Exercise requirements: The data must be returned in full, with no character altered.

——————————

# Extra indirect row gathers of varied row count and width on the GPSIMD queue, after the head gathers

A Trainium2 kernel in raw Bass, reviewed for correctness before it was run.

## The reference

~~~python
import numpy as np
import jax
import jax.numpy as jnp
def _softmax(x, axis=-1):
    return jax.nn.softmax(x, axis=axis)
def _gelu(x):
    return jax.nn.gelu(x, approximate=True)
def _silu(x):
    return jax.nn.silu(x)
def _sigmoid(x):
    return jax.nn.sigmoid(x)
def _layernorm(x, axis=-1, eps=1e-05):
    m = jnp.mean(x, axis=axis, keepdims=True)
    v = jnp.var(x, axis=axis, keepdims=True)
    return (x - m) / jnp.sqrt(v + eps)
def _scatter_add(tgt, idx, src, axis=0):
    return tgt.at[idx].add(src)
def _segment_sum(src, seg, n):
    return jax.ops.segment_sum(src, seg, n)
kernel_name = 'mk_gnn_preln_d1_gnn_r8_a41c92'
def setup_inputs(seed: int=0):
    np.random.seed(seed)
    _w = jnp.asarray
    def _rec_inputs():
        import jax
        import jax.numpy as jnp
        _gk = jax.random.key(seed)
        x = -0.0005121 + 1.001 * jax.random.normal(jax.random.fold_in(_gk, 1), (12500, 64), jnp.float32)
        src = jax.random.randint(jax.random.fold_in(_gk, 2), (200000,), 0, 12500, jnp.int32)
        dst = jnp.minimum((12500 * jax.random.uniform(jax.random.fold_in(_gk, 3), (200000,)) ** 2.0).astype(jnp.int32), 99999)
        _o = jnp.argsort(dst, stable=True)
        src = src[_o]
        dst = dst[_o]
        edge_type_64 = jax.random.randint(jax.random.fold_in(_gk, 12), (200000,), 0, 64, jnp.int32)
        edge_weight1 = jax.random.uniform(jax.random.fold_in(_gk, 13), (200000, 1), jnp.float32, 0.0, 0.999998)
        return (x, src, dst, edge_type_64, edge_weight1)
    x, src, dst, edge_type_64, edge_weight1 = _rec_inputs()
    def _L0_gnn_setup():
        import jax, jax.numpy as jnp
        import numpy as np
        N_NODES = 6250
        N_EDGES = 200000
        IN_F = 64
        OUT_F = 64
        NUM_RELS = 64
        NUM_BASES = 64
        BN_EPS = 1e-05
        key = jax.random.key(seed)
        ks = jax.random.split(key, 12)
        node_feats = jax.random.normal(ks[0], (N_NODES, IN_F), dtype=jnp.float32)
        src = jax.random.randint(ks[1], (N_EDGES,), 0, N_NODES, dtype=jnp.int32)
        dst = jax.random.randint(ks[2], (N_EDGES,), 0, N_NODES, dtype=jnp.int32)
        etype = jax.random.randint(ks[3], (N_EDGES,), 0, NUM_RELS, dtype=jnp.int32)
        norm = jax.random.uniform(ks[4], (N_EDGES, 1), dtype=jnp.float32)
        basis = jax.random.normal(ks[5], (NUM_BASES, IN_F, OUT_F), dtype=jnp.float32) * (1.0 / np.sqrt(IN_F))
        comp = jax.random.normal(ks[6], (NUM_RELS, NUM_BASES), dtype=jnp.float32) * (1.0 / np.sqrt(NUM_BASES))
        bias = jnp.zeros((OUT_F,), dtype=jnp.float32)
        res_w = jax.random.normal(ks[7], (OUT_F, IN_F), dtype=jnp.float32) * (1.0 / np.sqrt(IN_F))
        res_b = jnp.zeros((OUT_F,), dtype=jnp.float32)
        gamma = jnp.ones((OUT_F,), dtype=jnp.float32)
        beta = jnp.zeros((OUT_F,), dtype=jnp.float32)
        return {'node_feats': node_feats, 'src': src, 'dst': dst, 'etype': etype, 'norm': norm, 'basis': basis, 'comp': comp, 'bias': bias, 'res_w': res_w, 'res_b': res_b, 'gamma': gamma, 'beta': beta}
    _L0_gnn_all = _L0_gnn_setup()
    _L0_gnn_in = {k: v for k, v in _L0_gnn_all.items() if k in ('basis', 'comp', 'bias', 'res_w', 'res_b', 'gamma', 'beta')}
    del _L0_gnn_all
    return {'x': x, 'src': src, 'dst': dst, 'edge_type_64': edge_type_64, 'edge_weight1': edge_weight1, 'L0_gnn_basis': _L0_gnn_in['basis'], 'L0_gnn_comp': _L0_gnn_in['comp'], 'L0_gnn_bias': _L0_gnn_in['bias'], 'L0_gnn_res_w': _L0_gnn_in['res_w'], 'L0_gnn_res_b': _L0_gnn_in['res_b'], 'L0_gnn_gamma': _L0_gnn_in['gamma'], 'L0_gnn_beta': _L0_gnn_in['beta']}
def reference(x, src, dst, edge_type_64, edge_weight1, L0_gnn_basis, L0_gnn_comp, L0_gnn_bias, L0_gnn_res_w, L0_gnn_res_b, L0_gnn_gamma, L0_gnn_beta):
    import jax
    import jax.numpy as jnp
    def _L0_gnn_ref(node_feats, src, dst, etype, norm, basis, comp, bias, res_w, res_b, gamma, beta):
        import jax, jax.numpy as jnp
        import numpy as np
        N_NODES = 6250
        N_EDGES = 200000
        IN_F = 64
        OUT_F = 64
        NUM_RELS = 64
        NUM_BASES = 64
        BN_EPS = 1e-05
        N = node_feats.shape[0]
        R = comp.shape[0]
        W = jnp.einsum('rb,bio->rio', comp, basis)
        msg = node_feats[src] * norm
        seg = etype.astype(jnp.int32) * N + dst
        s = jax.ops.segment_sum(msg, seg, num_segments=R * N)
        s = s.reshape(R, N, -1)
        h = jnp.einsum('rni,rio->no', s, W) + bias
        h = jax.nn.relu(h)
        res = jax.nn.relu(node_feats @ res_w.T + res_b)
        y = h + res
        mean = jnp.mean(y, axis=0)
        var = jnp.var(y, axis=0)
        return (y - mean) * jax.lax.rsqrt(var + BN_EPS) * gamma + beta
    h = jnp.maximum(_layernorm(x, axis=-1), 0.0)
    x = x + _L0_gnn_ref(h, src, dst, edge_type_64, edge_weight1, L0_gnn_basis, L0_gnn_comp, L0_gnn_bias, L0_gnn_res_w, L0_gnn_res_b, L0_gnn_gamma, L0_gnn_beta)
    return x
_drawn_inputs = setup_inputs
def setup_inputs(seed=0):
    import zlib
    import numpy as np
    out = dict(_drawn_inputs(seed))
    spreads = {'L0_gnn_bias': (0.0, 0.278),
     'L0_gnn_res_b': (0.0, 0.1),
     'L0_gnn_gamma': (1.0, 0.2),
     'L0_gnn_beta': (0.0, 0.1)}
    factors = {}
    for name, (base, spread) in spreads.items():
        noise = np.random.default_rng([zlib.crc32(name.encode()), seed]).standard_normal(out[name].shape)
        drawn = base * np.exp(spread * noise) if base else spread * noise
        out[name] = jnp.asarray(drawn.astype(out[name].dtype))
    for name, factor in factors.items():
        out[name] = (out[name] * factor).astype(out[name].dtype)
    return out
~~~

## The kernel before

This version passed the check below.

——————————

Result:
# Extra indirect row gathers of varied row count and width on the GPSIMD queue, after the head gathers

A Trainium2 kernel in raw Bass, reviewed for correctness before it was run.

## The reference

~~~python
import numpy as np
import jax
import jax.numpy as jnp
def _softmax(x, axis=-1):
    return jax.nn.softmax(x, axis=axis)
def _gelu(x):
    return jax.nn.gelu(x, approximate=True)
def _silu(x):
    return jax.nn.silu(x)
def _sigmoid(x):
    return jax.nn.sigmoid(x)
def _layernorm(x, axis=-1, eps=1e-05):
    m = jnp.mean(x, axis=axis, keepdims=True)
    v = jnp.var(x, axis=axis, keepdims=True)
    return (x - m) / jnp.sqrt(v + eps)
def _scatter_add(tgt, idx, src, axis=0):
    return tgt.at[idx].add(src)
def _segment_sum(src, seg, n):
    return jax.ops.segment_sum(src, seg, n)
kernel_name = 'mk_gnn_preln_d1_gnn_r8_a41c92'
def setup_inputs(seed: int=0):
    np.random.seed(seed)
    _w = jnp.asarray
    def _rec_inputs():
        import jax
        import jax.numpy as jnp
        _gk = jax.random.key(seed)
        x = -0.0005121 + 1.001 * jax.random.normal(jax.random.fold_in(_gk, 1), (12500, 64), jnp.float32)
        src = jax.random.randint(jax.random.fold_in(_gk, 2), (200000,), 0, 12500, jnp.int32)
        dst = jnp.minimum((12500 * jax.random.uniform(jax.random.fold_in(_gk, 3), (200000,)) ** 2.0).astype(jnp.int32), 99999)
        _o = jnp.argsort(dst, stable=True)
        src = src[_o]
        dst = dst[_o]
        edge_type_64 = jax.random.randint(jax.random.fold_in(_gk, 12), (200000,), 0, 64, jnp.int32)
        edge_weight1 = jax.random.uniform(jax.random.fold_in(_gk, 13), (200000, 1), jnp.float32, 0.0, 0.999998)
        return (x, src, dst, edge_type_64, edge_weight1)
    x, src, dst, edge_type_64, edge_weight1 = _rec_inputs()
    def _L0_gnn_setup():
        import jax, jax.numpy as jnp
        import numpy as np
        N_NODES = 6250
        N_EDGES = 200000
        IN_F = 64
        OUT_F = 64
        NUM_RELS = 64
        NUM_BASES = 64
        BN_EPS = 1e-05
        key = jax.random.key(seed)
        ks = jax.random.split(key, 12)
        node_feats = jax.random.normal(ks[0], (N_NODES, IN_F), dtype=jnp.float32)
        src = jax.random.randint(ks[1], (N_EDGES,), 0, N_NODES, dtype=jnp.int32)
        dst = jax.random.randint(ks[2], (N_EDGES,), 0, N_NODES, dtype=jnp.int32)
        etype = jax.random.randint(ks[3], (N_EDGES,), 0, NUM_RELS, dtype=jnp.int32)
        norm = jax.random.uniform(ks[4], (N_EDGES, 1), dtype=jnp.float32)
        basis = jax.random.normal(ks[5], (NUM_BASES, IN_F, OUT_F), dtype=jnp.float32) * (1.0 / np.sqrt(IN_F))
        comp = jax.random.normal(ks[6], (NUM_RELS, NUM_BASES), dtype=jnp.float32) * (1.0 / np.sqrt(NUM_BASES))
        bias = jnp.zeros((OUT_F,), dtype=jnp.float32)
        res_w = jax.random.normal(ks[7], (OUT_F, IN_F), dtype=jnp.float32) * (1.0 / np.sqrt(IN_F))
        res_b = jnp.zeros((OUT_F,), dtype=jnp.float32)
        gamma = jnp.ones((OUT_F,), dtype=jnp.float32)
        beta = jnp.zeros((OUT_F,), dtype=jnp.float32)
        return {'node_feats': node_feats, 'src': src, 'dst': dst, 'etype': etype, 'norm': norm, 'basis': basis, 'comp': comp, 'bias': bias, 'res_w': res_w, 'res_b': res_b, 'gamma': gamma, 'beta': beta}
    _L0_gnn_all = _L0_gnn_setup()
    _L0_gnn_in = {k: v for k, v in _L0_gnn_all.items() if k in ('basis', 'comp', 'bias', 'res_w', 'res_b', 'gamma', 'beta')}
    del _L0_gnn_all
    return {'x': x, 'src': src, 'dst': dst, 'edge_type_64': edge_type_64, 'edge_weight1': edge_weight1, 'L0_gnn_basis': _L0_gnn_in['basis'], 'L0_gnn_comp': _L0_gnn_in['comp'], 'L0_gnn_bias': _L0_gnn_in['bias'], 'L0_gnn_res_w': _L0_gnn_in['res_w'], 'L0_gnn_res_b': _L0_gnn_in['res_b'], 'L0_gnn_gamma': _L0_gnn_in['gamma'], 'L0_gnn_beta': _L0_gnn_in['beta']}
def reference(x, src, dst, edge_type_64, edge_weight1, L0_gnn_basis, L0_gnn_comp, L0_gnn_bias, L0_gnn_res_w, L0_gnn_res_b, L0_gnn_gamma, L0_gnn_beta):
    import jax
    import jax.numpy as jnp
    def _L0_gnn_ref(node_feats, src, dst, etype, norm, basis, comp, bias, res_w, res_b, gamma, beta):
        import jax, jax.numpy as jnp
        import numpy as np
        N_NODES = 6250
        N_EDGES = 200000
        IN_F = 64
        OUT_F = 64
        NUM_RELS = 64
        NUM_BASES = 64
        BN_EPS = 1e-05
        N = node_feats.shape[0]
        R = comp.shape[0]
        W = jnp.einsum('rb,bio->rio', comp, basis)
        msg = node_feats[src] * norm
        seg = etype.astype(jnp.int32) * N + dst
        s = jax.ops.segment_sum(msg, seg, num_segments=R * N)
        s = s.reshape(R, N, -1)
        h = jnp.einsum('rni,rio->no', s, W) + bias
        h = jax.nn.relu(h)
        res = jax.nn.relu(node_feats @ res_w.T + res_b)
        y = h + res
        mean = jnp.mean(y, axis=0)
        var = jnp.var(y, axis=0)
        return (y - mean) * jax.lax.rsqrt(var + BN_EPS) * gamma + beta
    h = jnp.maximum(_layernorm(x, axis=-1), 0.0)
    x = x + _L0_gnn_ref(h, src, dst, edge_type_64, edge_weight1, L0_gnn_basis, L0_gnn_comp, L0_gnn_bias, L0_gnn_res_w, L0_gnn_res_b, L0_gnn_gamma, L0_gnn_beta)
    return x
_drawn_inputs = setup_inputs
def setup_inputs(seed=0):
    import zlib
    import numpy as np
    out = dict(_drawn_inputs(seed))
    spreads = {'L0_gnn_bias': (0.0, 0.278),
     'L0_gnn_res_b': (0.0, 0.1),
     'L0_gnn_gamma': (1.0, 0.2),
     'L0_gnn_beta': (0.0, 0.1)}
    factors = {}
    for name, (base, spread) in spreads.items():
        noise = np.random.default_rng([zlib.crc32(name.encode()), seed]).standard_normal(out[name].shape)
        drawn = base * np.exp(spread * noise) if base else spread * noise
        out[name] = jnp.asarray(drawn.astype(out[name].dtype))
    for name, factor in factors.items():
        out[name] = (out[name] * factor).astype(out[name].dtype)
    return out
~~~

## The kernel before

This version passed the check below.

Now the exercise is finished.